There are many ways in which I differ greatly from my peers, most of which have labelled me "weird." I don't watch TV, I don't go out on the weekends (walking two doors down the road doesn't really cut it as a social life at high school when you're competing with your partying cohort), I listen to "fake" bands and I actually enjoy the subject of English.
First term of English, our assignment was to write a descriptive prose. I was very excited to get that assignment because I knew I'd end up with a good mark for something I do anyway. A lot of people aren't overly keen on writing, and barely anyone- around here, anyway- would actually do it voluntarily. I guess it was similar to English last year as well, when we were told we were going to be studying Shakespeare's Romeo and Juliet.
There was a collective groan from all the lethargic, bored fourteen year olds who would much rather be kicking around a football or discussing the colours of hair dye in an exclusive cluster in a carefully chosen stairwell as opposed to reading some love story written way back when by some ancient, bald guy.
I, on the other hand, broke into a grin. Though I never read a Shakespearean play, I was well up for the challenge. Although I personally don't find Romeo and Juliet all that romantic at all, the tragedy of the story intrigued me somehow. I may be a hopeless romantic, but the same "happily ever after" ending time after time doesn't really wash well with me. But it wasn't only that, it was the language! "But soft! What light through yonder window breaks? It is the East, and Juliet is the sun! Arise, fair sun, and kill the envious moon, who is already sick and pale with grief, that thou, her maid, art far more fair than she." Language like that is not used every day- most people I know don't exactly appreciate me using vocabulary exceeding eight letters in length! To read language creating imagery so vivid and beautiful is remarkably refreshing...to me, anyway.

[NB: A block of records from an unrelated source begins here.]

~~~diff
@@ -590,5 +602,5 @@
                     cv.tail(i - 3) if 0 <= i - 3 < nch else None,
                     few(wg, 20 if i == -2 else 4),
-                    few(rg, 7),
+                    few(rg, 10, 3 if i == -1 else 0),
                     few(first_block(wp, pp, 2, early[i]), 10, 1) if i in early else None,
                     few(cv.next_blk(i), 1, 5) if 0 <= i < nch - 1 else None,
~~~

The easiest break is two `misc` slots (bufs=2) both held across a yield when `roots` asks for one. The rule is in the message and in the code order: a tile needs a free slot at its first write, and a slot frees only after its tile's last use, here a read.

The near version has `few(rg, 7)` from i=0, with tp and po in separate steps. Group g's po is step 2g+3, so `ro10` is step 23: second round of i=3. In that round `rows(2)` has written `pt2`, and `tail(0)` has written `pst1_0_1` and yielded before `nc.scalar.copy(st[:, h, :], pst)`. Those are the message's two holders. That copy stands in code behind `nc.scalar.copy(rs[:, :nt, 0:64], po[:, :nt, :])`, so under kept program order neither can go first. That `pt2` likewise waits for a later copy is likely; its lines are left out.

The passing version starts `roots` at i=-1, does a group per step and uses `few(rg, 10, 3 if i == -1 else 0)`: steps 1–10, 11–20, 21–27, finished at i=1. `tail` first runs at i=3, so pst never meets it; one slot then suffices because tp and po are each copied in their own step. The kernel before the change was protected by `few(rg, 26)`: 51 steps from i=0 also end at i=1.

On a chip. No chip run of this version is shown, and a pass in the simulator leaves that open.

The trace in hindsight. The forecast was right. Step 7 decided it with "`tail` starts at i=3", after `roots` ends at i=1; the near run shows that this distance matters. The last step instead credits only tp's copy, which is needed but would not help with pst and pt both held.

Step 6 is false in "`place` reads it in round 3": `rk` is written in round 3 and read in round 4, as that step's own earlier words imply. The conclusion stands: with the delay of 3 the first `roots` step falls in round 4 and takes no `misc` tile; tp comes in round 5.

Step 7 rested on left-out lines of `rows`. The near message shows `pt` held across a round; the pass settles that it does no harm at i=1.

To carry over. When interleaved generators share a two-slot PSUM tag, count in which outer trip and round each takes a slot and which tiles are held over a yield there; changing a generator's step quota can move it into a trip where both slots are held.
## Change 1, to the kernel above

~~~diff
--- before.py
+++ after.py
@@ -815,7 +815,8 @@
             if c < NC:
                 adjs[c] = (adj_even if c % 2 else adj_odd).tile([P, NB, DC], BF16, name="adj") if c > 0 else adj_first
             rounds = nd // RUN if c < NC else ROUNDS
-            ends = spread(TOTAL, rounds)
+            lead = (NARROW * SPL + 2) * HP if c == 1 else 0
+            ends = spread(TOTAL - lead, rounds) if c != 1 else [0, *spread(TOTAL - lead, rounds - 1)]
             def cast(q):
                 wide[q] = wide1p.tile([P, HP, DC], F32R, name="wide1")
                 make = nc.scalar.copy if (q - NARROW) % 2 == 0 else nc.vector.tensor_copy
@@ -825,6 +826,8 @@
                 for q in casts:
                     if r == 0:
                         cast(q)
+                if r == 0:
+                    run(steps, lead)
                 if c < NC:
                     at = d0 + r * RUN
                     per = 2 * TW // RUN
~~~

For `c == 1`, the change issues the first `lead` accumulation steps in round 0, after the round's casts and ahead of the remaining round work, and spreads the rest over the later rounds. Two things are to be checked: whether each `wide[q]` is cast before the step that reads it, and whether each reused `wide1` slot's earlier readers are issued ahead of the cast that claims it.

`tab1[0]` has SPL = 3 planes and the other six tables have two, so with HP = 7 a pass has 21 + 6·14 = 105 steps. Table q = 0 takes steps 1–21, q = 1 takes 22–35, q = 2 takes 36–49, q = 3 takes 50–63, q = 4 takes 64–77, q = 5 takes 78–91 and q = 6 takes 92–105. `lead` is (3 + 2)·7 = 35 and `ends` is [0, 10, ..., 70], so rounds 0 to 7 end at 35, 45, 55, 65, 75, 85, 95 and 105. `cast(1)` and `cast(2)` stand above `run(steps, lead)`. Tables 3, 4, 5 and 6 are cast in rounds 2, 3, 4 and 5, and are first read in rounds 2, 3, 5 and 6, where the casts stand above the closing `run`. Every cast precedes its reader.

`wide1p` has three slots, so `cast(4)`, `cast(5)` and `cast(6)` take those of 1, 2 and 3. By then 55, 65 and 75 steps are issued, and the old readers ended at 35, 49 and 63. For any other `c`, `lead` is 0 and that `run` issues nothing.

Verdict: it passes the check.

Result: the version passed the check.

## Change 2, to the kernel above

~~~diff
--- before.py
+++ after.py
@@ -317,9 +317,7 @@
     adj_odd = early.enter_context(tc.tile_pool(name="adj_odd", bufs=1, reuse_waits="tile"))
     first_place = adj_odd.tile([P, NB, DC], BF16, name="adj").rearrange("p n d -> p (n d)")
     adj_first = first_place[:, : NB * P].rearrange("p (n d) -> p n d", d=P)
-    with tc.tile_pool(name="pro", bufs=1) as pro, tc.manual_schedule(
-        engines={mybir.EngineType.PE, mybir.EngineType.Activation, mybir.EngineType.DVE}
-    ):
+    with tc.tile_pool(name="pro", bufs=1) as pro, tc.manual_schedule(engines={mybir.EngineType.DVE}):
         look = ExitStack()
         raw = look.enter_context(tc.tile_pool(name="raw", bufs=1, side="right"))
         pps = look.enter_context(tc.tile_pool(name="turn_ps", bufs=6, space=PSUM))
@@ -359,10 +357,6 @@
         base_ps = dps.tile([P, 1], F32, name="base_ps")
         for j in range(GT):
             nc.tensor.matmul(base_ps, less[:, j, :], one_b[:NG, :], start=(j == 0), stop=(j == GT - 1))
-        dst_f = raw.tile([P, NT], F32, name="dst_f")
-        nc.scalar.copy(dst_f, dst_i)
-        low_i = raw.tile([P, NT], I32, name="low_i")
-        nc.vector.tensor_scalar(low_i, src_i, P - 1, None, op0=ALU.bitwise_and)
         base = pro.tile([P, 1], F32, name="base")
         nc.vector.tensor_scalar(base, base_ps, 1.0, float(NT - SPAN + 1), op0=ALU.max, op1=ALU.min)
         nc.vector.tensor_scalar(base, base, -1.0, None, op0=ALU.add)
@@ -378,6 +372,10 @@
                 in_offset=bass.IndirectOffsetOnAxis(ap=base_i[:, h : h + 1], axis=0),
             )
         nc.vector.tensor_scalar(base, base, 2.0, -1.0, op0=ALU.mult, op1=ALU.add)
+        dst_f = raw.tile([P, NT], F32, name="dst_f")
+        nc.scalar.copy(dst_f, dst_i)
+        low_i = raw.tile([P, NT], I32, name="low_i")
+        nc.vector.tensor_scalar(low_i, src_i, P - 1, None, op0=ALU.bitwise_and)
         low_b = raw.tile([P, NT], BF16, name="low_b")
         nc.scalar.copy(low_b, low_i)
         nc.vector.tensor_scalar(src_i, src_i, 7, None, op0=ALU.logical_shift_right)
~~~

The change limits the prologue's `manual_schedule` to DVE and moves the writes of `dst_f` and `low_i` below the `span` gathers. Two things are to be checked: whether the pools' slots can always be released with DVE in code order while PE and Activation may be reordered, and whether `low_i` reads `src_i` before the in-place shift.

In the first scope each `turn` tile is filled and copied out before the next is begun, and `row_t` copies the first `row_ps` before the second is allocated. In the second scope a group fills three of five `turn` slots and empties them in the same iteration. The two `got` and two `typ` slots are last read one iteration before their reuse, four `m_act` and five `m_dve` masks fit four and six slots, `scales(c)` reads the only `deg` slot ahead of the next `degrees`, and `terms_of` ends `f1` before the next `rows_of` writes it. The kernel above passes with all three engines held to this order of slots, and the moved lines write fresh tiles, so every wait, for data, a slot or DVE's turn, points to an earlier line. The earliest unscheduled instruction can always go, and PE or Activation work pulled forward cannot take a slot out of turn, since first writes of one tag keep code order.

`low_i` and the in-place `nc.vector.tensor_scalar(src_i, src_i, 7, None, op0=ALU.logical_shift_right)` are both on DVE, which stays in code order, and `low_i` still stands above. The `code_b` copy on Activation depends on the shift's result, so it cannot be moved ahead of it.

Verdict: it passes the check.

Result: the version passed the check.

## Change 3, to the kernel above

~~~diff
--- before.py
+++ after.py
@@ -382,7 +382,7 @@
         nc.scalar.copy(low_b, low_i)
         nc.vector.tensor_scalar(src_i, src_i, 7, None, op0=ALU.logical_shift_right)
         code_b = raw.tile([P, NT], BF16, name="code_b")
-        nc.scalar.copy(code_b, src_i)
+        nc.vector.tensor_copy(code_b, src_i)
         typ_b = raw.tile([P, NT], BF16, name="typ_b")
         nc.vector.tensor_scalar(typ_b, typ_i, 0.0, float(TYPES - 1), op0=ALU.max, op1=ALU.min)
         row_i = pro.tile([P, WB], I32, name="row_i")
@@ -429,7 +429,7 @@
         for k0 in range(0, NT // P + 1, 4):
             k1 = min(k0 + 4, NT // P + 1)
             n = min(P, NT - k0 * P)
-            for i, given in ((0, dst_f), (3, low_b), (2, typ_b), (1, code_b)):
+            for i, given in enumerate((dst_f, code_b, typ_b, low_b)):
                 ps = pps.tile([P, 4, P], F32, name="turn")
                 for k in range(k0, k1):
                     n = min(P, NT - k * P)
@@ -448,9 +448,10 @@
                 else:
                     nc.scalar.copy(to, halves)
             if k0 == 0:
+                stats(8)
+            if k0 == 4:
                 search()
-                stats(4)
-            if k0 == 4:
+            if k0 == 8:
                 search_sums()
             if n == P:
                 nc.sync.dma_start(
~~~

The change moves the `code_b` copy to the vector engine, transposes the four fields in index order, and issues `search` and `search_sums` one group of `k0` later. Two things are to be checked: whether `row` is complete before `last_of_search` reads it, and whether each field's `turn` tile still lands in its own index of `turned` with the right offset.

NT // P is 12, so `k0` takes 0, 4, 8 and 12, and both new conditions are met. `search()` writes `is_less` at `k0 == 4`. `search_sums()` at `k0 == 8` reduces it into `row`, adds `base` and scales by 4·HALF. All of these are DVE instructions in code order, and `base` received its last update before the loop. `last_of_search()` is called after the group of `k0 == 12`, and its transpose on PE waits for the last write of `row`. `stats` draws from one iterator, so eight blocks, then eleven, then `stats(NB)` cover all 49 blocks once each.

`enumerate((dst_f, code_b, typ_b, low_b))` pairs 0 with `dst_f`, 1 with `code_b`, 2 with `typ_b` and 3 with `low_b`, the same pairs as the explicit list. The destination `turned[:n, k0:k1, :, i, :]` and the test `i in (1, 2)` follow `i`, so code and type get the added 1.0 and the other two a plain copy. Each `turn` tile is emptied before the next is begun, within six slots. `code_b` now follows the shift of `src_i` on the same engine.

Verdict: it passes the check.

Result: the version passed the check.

And so, with this term's assessment in which we had to choose one novel to read from a list of twenty-something, I chose Jane Eyre. That book, to put it simply, is absolutely beautiful. Even Charlotte Bronte's commentary on the lives of women in the Victorian era, and the way she gave a voice to the oppressed sex of the times through the narration of the headstrong Jane is incredible. Back in the 1800s, it was radical to speak out this way due to the given role of a woman as a loyal and dutiful wife. To all of a sudden have Jane- plain and simple, orphaned and brutally honest- as a protagonist, speaking out against social norms and refusing to conform to the demands of a class based society is incredible.
And again, it's the language. The way in which sentences are constructed- it's not just the same words over and over. And the quotes I can draw from it! One which I relate to is this:
“I can live alone, if self-respect, and circumstances require me so to do. I need not sell my soul to buy bliss. I have an inward treasure born with me, which can keep me alive if all extraneous delights should be withheld, or offered only at a price I cannot afford to give.”
--Mr. Rochester to Jane, Chapter 19
--Mr. Rochester to Jane, Chapter 19
Either way, this is quickly becoming an analysis essay, and if that were to be so, it may ruin the book for anyone who may read it, which I definitely recommend, if you are a reader like me. And so, dear reader, I shall leave you to believe what you will.